>>>

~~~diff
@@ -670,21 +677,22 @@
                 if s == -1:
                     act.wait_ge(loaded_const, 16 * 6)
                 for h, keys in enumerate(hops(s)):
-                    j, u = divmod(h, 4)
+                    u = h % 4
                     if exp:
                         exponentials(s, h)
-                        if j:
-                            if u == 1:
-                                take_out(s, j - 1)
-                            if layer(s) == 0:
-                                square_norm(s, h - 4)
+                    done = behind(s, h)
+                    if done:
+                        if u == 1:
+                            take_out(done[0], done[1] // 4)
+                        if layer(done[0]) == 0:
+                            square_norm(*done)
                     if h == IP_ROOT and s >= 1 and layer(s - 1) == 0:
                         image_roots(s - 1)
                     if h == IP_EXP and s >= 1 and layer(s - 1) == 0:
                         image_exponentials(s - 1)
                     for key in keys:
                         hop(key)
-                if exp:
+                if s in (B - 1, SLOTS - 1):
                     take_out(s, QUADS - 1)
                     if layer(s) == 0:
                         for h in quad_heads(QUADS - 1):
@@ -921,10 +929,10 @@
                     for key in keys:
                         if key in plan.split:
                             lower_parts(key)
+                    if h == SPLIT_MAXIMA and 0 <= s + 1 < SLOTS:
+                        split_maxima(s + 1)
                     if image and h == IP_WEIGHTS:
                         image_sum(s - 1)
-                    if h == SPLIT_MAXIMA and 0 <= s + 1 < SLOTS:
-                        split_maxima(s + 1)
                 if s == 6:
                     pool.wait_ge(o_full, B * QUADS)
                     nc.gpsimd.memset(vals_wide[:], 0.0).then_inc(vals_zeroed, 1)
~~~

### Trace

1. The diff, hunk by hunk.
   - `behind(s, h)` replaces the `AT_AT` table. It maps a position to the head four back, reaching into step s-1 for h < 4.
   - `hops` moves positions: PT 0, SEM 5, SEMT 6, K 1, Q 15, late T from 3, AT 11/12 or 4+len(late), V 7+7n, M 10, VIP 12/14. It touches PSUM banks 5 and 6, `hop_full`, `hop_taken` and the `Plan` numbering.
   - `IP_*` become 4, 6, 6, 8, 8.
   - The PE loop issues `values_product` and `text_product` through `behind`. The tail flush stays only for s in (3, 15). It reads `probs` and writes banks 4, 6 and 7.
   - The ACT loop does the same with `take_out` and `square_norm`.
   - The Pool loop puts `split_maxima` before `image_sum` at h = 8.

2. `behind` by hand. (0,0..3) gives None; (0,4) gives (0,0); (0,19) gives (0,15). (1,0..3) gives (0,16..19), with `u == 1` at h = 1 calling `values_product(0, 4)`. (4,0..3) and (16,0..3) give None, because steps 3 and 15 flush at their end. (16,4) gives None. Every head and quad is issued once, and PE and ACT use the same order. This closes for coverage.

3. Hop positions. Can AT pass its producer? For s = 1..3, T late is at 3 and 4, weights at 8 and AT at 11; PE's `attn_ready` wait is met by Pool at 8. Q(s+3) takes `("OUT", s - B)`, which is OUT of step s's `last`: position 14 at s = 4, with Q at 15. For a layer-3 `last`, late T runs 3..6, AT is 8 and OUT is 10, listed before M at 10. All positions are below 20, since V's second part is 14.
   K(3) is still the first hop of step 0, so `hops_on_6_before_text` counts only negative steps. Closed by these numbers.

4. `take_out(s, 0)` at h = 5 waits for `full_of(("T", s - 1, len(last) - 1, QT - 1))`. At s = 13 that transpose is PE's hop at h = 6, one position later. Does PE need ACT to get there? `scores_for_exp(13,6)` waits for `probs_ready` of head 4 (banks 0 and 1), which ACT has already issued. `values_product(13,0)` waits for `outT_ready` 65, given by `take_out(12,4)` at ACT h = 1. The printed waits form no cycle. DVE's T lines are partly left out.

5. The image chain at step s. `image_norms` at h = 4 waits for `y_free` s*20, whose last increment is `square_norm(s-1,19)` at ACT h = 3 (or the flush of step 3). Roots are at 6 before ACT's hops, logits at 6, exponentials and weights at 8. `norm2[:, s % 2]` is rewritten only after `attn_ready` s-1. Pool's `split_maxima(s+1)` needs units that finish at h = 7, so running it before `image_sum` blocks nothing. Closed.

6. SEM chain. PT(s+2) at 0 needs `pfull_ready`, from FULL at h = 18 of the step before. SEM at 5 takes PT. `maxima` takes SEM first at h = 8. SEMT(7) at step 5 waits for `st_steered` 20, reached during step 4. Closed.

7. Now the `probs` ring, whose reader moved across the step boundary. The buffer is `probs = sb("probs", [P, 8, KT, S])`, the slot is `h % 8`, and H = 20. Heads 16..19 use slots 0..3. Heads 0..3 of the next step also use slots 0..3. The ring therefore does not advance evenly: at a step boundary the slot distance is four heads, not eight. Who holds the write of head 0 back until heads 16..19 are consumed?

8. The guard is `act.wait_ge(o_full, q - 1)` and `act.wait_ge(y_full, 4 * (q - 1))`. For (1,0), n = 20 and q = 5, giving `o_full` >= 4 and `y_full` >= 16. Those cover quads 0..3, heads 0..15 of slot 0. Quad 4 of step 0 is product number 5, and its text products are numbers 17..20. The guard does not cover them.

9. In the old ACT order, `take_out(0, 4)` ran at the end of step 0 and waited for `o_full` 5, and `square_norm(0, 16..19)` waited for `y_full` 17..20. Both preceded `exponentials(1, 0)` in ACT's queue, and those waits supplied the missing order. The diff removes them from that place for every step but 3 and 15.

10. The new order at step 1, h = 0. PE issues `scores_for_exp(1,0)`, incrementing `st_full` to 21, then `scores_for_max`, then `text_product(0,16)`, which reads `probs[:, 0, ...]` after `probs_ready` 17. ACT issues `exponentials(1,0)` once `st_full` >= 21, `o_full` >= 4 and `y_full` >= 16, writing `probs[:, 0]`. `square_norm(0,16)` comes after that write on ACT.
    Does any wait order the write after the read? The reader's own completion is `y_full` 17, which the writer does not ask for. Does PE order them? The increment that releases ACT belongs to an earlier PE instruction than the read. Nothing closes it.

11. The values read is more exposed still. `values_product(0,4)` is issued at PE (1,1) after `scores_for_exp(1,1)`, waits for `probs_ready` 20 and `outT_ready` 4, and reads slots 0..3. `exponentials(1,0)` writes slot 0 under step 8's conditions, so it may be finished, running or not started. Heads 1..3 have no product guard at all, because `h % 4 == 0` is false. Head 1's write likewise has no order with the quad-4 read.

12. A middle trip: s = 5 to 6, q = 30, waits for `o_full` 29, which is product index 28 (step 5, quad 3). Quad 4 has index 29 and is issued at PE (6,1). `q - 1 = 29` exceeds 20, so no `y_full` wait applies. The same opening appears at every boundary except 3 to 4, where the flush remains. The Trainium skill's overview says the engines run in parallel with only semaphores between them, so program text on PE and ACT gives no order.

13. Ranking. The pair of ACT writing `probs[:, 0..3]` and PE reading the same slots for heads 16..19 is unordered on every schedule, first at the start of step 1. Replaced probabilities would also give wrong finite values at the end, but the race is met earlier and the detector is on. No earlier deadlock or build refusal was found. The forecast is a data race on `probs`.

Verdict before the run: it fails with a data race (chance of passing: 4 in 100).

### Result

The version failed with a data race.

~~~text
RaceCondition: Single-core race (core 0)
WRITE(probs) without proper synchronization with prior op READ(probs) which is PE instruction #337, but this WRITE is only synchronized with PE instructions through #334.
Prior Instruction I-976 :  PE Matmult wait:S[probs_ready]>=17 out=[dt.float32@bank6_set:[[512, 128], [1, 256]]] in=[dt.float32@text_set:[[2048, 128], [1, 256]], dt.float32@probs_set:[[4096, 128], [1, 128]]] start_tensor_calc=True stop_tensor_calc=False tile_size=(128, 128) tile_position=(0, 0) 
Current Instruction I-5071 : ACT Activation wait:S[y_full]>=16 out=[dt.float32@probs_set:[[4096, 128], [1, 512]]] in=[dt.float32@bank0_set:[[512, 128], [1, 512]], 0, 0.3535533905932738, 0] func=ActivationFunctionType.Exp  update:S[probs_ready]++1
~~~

<<<
>>>

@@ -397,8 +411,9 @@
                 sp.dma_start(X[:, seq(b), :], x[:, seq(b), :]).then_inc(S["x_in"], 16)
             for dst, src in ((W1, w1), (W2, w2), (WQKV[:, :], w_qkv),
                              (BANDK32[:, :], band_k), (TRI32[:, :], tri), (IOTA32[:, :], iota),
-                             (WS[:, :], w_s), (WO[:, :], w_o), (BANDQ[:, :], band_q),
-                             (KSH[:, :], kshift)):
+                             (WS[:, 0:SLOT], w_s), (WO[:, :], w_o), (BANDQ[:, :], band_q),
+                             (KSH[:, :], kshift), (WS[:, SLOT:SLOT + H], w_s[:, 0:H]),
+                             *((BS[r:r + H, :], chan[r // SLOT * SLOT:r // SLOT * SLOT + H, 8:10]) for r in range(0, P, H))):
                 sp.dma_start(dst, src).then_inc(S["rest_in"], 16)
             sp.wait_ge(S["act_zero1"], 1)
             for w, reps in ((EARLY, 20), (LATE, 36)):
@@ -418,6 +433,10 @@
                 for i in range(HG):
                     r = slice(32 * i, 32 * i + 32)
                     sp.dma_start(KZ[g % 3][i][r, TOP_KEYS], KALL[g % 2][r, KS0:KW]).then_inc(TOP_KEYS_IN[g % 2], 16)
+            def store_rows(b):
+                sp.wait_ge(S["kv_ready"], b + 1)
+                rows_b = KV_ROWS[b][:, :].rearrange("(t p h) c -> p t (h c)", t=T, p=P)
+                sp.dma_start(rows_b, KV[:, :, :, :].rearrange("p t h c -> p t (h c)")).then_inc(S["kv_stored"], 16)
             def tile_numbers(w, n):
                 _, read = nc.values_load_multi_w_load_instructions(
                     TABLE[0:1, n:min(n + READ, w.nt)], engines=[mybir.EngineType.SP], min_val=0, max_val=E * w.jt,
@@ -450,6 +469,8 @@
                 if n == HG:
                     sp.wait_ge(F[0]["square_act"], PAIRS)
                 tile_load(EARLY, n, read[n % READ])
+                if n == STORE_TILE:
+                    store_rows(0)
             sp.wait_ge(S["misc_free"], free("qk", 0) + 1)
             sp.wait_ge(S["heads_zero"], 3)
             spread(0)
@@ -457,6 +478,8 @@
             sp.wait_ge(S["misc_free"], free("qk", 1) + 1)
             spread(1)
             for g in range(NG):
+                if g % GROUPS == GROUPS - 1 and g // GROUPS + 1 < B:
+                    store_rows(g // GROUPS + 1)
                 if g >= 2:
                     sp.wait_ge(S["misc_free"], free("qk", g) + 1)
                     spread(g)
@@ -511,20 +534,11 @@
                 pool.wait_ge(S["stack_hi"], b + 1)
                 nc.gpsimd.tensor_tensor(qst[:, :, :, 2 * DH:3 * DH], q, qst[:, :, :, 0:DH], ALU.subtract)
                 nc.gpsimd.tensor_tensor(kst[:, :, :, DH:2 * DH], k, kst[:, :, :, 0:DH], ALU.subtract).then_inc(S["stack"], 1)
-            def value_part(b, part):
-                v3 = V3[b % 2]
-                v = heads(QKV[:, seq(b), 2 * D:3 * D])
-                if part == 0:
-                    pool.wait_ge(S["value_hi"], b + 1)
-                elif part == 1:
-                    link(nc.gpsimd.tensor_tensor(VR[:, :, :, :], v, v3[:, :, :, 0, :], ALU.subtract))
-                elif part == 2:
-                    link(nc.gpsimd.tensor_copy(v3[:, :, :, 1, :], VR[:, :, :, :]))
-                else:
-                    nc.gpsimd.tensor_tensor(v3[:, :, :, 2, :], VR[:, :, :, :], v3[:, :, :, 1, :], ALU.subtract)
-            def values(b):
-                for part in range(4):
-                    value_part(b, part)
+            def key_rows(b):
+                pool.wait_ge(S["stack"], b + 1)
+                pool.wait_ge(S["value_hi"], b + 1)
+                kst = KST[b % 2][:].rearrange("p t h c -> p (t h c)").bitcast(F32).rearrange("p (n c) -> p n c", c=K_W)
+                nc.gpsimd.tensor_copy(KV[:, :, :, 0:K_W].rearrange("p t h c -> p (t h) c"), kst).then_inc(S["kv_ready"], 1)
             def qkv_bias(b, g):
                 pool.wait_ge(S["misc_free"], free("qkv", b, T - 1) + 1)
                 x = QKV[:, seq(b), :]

<<<

**EXERCISE OBJECTIVE:** Each line containing "which" belongs in the answer; pick these out of the material and copy them.

**OUTPUT BELOW:**
3. Hop positions. Can AT pass its producer? For s = 1..3, T late is at 3 and 4, weights at 8 and AT at 11; PE's `attn_ready` wait is met by Pool at 8. Q(s+3) takes `("OUT", s - B)`, which is OUT of step s's `last`: position 14 at s = 4, with Q at 15. For a layer-3 `last`, late T runs 3..6, AT is 8 and OUT is 10, listed before M at 10. All positions are below 20, since V's second part is 14.
4. `take_out(s, 0)` at h = 5 waits for `full_of(("T", s - 1, len(last) - 1, QT - 1))`. At s = 13 that transpose is PE's hop at h = 6, one position later. Does PE need ACT to get there? `scores_for_exp(13,6)` waits for `probs_ready` of head 4 (banks 0 and 1), which ACT has already issued. `values_product(13,0)` waits for `outT_ready` 65, given by `take_out(12,4)` at ACT h = 1. The printed waits form no cycle. DVE's T lines are partly left out.
10. The new order at step 1, h = 0. PE issues `scores_for_exp(1,0)`, incrementing `st_full` to 21, then `scores_for_max`, then `text_product(0,16)`, which reads `probs[:, 0, ...]` after `probs_ready` 17. ACT issues `exponentials(1,0)` once `st_full` >= 21, `o_full` >= 4 and `y_full` >= 16, writing `probs[:, 0]`. `square_norm(0,16)` comes after that write on ACT.
    Does any wait order the write after the read? The reader's own completion is `y_full` 17, which the writer does not ask for. Does PE order them? The increment that releases ACT belongs to an earlier PE instruction than the read. Nothing closes it.
12. A middle trip: s = 5 to 6, q = 30, waits for `o_full` 29, which is product index 28 (step 5, quad 3). Quad 4 has index 29 and is issued at PE (6,1). `q - 1 = 29` exceeds 20, so no `y_full` wait applies. The same opening appears at every boundary except 3 to 4, where the flush remains. The Trainium skill's overview says the engines run in parallel with only semaphores between them, so program text on PE and ACT gives no order.
WRITE(probs) without proper synchronization with prior op READ(probs) which is PE instruction #337, but this WRITE is only synchronized with PE instructions through #334.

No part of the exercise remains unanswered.